Sujet : Re: F2FS On USB Sticks?
De : bowman (at) *nospam* montana.com (rbowman)
Groupes : comp.os.linux.miscDate : 30. Mar 2025, 01:31:45
Autres entêtes
Message-ID : <m4rhngFdkg1U1@mid.individual.net>
References : 1 2 3 4 5 6 7 8 9 10 11 12 13 14 15 16 17 18 19 20
User-Agent : Pan/0.160 (Toresk; )
On Sat, 29 Mar 2025 19:59:34 +0000, The Natural Philosopher wrote:
On 29/03/2025 17:20, rbowman wrote:
On Sat, 29 Mar 2025 13:44:58 +0000, The Natural Philosopher wrote:
On 29/03/2025 04:18, c186282 wrote:
For today's uses, esp for newbies, the Pico is likely
one of your best choices.
Getting the SDK installed and working is non trivial. Getting Cmake to
do what's wanted is non trivial...
"Getting started with Raspberry Pi Pico-series"
https://datasheets.raspberrypi.com/pico/getting-started-with-pico.pdf
If you can't follow that you probably shouldn't be messing with a Pico
without adult supervision.
You may follow it., bit it doesn't always work...
I'm certain people can figure out how to fuck it up.
1. Install VS Code 2. Install the Raspberry Pi Pico VS Code Extension
3. Compile and run 'blink'
"The extension will now download the SDK and the toolchain, install
them locally, and generate the new project. The first project may take
5-10 minutes to install the toolchain. VS Code will ask you whether you
trust the authors because we’ve automatically generated the .vscode
directory for you. Select yes."
On some Linux distros you may have to install python, git, tar, and
build-
essentials.
And cmake ...
To repeat:
"The first project may take >> 5-10 minutes to install the toolchain."
The toolchain includes cmake.
Have you actually done this yourself?
Yes, most recently with the Pico2 W I got last week. The Raspberry Pi
Pico extension allows you to specify the board and correctly handles the
Pico W and Pico 2 W boards.
// Pico W devices use a GPIO on the WIFI chip for the LED,
// so when building for Pico W, CYW43_WL_GPIO_LED_PIN will be defined
#ifdef CYW43_WL_GPIO_LED_PIN
#include "pico/cyw43_arch.h"
#endif
Because the onboard LED is integrated with the WiFi chip the procedure is
more complicated than the the non-W blink.
And before you ask, I have also used CircuitPython, MicroPython, and the
Arduino framework with the Pico to compare them. For a Python solution I
prefer MicroPython since it handles interrupts and _utilizing the second
core.
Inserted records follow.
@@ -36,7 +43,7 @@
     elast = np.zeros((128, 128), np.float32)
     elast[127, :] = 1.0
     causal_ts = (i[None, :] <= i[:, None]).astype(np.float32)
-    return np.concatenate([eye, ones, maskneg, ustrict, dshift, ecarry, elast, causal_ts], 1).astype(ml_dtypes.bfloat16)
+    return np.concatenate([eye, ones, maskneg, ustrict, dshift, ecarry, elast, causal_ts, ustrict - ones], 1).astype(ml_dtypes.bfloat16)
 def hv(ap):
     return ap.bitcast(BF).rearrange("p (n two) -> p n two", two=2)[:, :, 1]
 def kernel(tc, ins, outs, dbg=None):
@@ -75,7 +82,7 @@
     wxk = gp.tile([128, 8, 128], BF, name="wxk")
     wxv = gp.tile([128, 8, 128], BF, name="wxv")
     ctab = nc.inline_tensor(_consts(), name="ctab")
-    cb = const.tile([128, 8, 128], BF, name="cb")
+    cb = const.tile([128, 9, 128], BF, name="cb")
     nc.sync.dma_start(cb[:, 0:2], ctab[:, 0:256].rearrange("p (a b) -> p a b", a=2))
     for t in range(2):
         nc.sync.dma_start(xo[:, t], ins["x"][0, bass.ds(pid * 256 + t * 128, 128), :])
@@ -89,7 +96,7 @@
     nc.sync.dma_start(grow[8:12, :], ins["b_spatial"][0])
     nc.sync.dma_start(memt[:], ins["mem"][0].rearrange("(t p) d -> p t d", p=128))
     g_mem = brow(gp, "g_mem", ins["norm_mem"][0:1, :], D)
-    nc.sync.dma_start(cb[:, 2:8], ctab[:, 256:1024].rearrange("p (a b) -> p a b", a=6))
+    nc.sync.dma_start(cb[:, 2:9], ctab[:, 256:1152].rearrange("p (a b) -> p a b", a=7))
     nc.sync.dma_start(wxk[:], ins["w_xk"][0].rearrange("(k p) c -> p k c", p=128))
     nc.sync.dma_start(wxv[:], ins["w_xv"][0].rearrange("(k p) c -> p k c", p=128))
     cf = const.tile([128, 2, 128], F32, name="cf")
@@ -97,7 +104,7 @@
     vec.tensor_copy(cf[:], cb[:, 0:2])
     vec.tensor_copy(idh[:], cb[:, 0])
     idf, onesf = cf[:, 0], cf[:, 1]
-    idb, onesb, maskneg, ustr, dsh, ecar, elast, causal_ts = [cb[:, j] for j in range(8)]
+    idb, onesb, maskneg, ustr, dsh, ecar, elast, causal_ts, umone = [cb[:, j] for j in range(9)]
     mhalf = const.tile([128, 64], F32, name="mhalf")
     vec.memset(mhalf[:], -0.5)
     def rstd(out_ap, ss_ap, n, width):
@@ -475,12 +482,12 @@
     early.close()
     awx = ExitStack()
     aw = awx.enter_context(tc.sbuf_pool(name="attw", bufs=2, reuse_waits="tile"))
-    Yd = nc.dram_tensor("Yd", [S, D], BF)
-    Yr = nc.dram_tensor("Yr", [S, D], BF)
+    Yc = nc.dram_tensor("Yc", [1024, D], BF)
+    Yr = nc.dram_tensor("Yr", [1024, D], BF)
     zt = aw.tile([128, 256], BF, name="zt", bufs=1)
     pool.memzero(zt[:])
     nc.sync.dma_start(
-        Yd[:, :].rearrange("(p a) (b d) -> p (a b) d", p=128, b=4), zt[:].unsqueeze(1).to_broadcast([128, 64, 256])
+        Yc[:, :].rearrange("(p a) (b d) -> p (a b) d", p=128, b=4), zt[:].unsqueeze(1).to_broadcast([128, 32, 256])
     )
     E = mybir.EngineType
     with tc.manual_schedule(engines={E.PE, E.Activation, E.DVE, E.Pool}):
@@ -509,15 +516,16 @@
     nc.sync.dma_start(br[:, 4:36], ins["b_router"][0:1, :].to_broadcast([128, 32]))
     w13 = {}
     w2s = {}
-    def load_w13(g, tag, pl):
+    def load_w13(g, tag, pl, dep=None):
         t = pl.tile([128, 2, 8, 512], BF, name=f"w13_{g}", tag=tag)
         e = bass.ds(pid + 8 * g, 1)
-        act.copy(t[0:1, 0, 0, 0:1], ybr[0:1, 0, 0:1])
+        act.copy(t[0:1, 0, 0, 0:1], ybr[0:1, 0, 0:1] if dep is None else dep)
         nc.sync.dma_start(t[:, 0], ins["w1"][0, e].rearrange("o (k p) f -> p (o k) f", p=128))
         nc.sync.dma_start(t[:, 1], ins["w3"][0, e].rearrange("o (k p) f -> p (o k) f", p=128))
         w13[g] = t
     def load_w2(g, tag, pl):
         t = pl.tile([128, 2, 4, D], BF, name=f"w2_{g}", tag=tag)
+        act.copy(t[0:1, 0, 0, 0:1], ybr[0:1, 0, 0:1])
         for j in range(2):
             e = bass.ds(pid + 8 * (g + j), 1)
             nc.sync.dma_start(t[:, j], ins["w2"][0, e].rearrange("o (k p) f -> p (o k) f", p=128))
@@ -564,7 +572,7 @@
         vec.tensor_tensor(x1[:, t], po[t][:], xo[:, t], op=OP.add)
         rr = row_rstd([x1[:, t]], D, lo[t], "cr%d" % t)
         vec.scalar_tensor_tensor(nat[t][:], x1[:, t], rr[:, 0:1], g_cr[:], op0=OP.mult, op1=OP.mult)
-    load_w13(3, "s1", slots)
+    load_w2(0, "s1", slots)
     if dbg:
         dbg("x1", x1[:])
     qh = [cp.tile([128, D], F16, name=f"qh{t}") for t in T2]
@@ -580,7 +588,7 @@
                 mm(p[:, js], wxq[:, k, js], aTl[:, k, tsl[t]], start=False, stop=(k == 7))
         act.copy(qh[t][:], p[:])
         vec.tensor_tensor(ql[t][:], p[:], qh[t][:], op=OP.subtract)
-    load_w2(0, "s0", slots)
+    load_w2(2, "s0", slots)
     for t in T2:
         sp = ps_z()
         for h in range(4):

I have not yet tried the RISC-V core in the Pico 2. MicroPython also
has a decorator that allows for inline PIO programming that I do not
believe CircuitPython has.
The Arduino core approach allows using the C/C++ structure familiar to
many people but I'm sure at some point if you need to get down into the
weeds to do bit-twiddling in the registers you would need to use the RPi
C/C++ SDK.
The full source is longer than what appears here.